Hundenasen können helfen, die Ausweitung der COVID-19-Pandemie zu bekämpfen. Dazu werden sie darauf trainiert, Infizierte anhand ihres Geruches zu erkennen. In Finnland und Dubai sind sie schon im Einsatz. In Deutschland prüft ein Forscherteam die Zuverlässigkeit der Hundenasen. Vor allem eine Frage steht angesichts der kommenden Grippe-Saison im Raum: Können Hunde SARS-CoV-2-Viren auch von anderen Viren sicher unterscheiden?

Kurzfassung:

Hunde erkennen COVID-19 am Geruch. Das haben inzwischen mehrere Studien weltweit bestätigt. Auch in Deutschland forscht ein Team in dieser Richtung. Einige Diensthunde der Bundeswehr wurden erfolgreich darauf trainiert, Proben infizierter Personen von solchen ohne COVID-19-Infektion zu unterscheiden. Die Ergebnisse der deutschen Forschergruppe attestieren den Hunden eine Erfolgsquote von 94 Prozent bei der Identifikation von Proben, die das unschädlich gemachte pandemische Corona-Virus enthalten. Jetzt wird weiter daran geforscht, ob und wie zuverlässig sie das infektiöse SARS-CoV-2 von anderen Viren unterscheiden können. Sollte die Zuverlässigkeit gewährleistet sein, steht dem Einsatz von COVID-19-Spürhunden auf Flughäfen und an Grenzen, bei Sportveranstaltungen und anderen Großversammlungen nichts mehr im Wege. In Helsinki und Dubai werden sie auf Flughäfen bereits eingesetzt, auch in Belgien, Frankreich, England und den USA wird daran gearbeitet.

(Lesezeit der Kurzfassung unter einer Minute)

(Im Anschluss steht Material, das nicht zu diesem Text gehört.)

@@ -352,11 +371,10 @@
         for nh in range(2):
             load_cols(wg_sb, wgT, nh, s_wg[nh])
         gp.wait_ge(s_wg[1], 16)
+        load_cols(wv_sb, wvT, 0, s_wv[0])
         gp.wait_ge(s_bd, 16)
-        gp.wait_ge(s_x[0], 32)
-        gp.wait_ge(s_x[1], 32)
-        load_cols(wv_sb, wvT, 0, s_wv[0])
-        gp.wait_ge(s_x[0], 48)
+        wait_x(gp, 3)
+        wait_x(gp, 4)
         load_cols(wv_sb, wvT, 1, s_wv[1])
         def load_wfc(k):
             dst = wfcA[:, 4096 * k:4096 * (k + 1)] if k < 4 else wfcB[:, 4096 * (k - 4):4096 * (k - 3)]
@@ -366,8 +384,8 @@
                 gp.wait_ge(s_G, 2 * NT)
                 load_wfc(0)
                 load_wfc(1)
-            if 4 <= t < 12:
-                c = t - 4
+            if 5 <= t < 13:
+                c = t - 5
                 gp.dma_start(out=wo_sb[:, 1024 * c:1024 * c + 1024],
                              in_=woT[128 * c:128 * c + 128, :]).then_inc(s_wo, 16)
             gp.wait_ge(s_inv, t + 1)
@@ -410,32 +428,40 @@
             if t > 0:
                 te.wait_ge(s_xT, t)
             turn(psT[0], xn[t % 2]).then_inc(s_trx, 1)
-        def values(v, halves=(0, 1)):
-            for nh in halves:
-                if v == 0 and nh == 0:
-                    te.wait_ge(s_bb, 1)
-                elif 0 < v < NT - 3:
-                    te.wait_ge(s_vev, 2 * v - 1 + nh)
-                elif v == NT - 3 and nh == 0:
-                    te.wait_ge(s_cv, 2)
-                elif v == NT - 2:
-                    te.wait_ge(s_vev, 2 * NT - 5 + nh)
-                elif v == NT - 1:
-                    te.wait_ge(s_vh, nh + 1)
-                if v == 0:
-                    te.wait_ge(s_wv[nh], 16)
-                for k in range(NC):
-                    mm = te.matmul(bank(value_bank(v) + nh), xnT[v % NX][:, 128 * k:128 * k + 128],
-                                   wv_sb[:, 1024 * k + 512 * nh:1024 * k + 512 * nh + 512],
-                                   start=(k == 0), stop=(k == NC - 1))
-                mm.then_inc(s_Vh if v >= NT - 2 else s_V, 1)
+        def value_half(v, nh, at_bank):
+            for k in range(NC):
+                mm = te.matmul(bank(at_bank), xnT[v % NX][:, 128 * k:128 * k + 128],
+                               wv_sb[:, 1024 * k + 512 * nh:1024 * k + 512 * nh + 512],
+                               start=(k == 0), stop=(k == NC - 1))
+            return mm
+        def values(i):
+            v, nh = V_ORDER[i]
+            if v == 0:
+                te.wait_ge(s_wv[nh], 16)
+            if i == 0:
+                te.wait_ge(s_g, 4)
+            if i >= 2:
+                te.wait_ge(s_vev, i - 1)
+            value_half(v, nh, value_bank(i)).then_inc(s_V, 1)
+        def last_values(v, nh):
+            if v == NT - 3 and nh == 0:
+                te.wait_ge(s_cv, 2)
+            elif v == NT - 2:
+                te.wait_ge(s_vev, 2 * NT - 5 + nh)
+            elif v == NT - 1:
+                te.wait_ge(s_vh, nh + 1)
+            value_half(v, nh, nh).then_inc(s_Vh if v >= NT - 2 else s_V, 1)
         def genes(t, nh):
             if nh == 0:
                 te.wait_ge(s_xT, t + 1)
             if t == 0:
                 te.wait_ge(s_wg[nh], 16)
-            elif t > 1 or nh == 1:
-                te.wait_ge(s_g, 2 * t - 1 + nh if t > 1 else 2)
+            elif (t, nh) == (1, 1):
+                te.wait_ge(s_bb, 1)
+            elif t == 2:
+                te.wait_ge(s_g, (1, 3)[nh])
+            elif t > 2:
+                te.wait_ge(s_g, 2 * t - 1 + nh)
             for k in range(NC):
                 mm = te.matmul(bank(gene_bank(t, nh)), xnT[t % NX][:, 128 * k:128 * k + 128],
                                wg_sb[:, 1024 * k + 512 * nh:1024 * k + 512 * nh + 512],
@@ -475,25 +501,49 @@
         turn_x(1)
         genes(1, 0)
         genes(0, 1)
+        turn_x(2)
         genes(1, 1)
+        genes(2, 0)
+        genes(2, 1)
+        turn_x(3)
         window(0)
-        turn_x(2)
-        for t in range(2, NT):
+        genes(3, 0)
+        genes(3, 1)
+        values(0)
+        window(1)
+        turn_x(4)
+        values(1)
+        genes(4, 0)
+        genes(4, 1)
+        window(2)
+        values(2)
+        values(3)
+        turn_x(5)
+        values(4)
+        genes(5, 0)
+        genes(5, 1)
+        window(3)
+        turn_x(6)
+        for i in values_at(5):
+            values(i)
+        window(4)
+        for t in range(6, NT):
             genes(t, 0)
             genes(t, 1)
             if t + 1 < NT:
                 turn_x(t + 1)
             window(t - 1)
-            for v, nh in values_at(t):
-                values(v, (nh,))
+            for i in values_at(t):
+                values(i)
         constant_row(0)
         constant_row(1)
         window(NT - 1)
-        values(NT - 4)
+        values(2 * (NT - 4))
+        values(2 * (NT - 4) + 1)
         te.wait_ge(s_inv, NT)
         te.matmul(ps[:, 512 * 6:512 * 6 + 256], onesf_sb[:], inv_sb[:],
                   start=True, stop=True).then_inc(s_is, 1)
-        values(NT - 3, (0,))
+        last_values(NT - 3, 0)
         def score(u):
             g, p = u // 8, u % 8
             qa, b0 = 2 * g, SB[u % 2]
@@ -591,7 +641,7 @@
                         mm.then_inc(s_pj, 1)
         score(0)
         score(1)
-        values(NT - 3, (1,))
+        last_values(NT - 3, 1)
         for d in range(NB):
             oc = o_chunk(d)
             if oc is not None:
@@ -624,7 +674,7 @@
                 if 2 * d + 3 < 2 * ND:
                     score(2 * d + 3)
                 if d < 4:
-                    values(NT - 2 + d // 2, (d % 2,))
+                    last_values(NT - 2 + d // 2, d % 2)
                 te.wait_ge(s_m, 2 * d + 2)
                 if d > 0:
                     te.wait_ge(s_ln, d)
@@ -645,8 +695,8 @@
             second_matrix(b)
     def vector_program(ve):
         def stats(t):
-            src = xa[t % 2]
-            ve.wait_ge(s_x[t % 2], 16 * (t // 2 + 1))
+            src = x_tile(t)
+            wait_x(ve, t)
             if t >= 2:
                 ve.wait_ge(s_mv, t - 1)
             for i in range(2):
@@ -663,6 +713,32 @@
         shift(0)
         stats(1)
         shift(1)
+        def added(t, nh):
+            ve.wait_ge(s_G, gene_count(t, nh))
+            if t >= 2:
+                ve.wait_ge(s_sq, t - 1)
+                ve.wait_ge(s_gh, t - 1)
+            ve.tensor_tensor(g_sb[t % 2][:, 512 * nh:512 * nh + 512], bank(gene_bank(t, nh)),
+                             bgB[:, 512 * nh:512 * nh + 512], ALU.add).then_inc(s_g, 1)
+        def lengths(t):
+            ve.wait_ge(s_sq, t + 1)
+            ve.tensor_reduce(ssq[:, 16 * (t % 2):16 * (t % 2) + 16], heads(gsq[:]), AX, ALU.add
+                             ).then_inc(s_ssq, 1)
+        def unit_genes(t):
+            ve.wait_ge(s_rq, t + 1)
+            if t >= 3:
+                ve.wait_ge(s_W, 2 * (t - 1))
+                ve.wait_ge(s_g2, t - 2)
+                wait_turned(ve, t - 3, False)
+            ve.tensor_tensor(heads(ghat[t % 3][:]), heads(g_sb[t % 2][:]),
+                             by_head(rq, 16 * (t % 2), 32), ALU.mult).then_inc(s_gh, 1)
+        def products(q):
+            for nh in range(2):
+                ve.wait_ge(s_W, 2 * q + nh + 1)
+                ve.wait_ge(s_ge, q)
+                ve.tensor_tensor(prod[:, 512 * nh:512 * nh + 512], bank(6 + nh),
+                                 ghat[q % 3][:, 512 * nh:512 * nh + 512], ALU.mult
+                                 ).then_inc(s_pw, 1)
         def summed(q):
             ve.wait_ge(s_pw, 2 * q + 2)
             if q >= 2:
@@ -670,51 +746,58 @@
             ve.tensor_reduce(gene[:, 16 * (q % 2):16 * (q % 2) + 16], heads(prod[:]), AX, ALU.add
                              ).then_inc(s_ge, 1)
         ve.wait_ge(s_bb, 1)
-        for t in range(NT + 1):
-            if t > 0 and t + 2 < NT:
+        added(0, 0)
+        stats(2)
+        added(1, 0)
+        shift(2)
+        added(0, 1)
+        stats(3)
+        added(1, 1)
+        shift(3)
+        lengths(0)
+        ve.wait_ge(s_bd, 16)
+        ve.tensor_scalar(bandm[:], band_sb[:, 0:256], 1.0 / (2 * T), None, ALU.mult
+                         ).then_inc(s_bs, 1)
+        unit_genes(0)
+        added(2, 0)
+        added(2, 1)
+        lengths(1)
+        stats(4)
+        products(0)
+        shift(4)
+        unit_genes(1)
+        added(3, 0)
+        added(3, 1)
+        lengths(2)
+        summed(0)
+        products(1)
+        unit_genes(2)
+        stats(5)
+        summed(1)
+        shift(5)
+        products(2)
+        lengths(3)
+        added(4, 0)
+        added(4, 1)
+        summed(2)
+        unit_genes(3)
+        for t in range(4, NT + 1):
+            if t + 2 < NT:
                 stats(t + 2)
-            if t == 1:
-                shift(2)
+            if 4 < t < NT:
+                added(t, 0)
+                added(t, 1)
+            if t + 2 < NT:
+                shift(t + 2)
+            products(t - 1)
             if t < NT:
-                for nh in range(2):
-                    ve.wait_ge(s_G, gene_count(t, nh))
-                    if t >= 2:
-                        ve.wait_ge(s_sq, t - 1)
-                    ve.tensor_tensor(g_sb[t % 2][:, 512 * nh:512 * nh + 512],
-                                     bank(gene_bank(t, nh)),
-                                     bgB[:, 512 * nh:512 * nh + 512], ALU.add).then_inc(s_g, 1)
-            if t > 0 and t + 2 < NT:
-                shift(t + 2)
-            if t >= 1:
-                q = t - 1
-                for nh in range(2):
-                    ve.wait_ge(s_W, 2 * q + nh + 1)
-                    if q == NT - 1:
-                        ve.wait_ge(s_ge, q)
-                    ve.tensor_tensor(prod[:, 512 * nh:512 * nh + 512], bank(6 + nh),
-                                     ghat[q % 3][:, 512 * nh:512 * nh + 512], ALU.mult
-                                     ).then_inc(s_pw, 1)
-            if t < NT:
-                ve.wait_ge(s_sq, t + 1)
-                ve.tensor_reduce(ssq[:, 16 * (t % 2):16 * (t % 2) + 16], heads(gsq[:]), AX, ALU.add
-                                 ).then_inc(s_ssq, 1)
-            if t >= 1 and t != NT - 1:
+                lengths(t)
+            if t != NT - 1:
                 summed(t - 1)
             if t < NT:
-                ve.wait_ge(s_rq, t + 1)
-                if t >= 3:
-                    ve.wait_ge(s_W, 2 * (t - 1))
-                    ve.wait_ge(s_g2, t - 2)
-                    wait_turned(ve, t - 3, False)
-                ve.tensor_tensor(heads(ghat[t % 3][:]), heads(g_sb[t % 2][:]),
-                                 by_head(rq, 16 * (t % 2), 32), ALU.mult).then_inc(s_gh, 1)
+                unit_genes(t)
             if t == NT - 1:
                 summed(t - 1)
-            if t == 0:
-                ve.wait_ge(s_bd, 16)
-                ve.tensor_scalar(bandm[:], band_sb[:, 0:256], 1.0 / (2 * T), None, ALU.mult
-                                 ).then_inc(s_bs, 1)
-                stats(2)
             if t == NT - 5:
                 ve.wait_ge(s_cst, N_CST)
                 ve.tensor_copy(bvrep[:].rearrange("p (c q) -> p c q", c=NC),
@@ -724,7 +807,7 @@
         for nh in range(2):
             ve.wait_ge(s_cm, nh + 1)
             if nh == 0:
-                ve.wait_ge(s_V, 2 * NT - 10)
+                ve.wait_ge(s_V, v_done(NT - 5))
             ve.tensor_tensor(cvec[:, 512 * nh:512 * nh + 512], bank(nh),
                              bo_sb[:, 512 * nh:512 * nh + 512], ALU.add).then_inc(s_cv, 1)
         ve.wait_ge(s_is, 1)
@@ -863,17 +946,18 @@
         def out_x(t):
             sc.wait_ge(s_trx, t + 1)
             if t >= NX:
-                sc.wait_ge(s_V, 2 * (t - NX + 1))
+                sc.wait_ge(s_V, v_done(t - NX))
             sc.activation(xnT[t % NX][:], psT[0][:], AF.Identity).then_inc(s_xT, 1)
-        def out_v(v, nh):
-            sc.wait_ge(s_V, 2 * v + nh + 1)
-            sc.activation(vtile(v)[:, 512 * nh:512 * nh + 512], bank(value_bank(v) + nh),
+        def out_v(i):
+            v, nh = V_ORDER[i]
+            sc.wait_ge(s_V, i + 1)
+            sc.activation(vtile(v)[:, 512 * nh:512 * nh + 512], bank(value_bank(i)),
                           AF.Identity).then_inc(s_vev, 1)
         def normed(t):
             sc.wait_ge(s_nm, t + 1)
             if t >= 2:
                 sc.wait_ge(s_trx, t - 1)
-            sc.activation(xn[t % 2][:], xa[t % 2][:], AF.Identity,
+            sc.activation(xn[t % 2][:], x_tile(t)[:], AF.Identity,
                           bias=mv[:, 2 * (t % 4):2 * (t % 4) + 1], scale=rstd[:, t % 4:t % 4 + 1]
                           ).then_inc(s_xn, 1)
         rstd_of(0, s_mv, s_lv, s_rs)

Gut zu erkennen: Der Aufbau eines Gerätes zur Geruchskonditionierung (Foto: Bundeswehr/Alpers)

Bewährte Schnüffler

Hunde erkennen COVID-19 am Geruch. Das haben inzwischen mehrere Studien weltweit bestätigt. In einen Gemeinschaftsprojekt von Bundeswehr, Medizinischer Hochschule Hannover, Universitätsklinikum Hamburg-Eppendorf und der Stiftung Tierärztliche Hochschule Hannover trainiert ein deutsches Team Hunde ebenfalls erfolgreich darauf, SARS-CoV-2-Infektionen zu erschnüffeln. Dazu müssen die Hunde lernen, infizierte Proben von solchen ohne das Virus zu unterscheiden.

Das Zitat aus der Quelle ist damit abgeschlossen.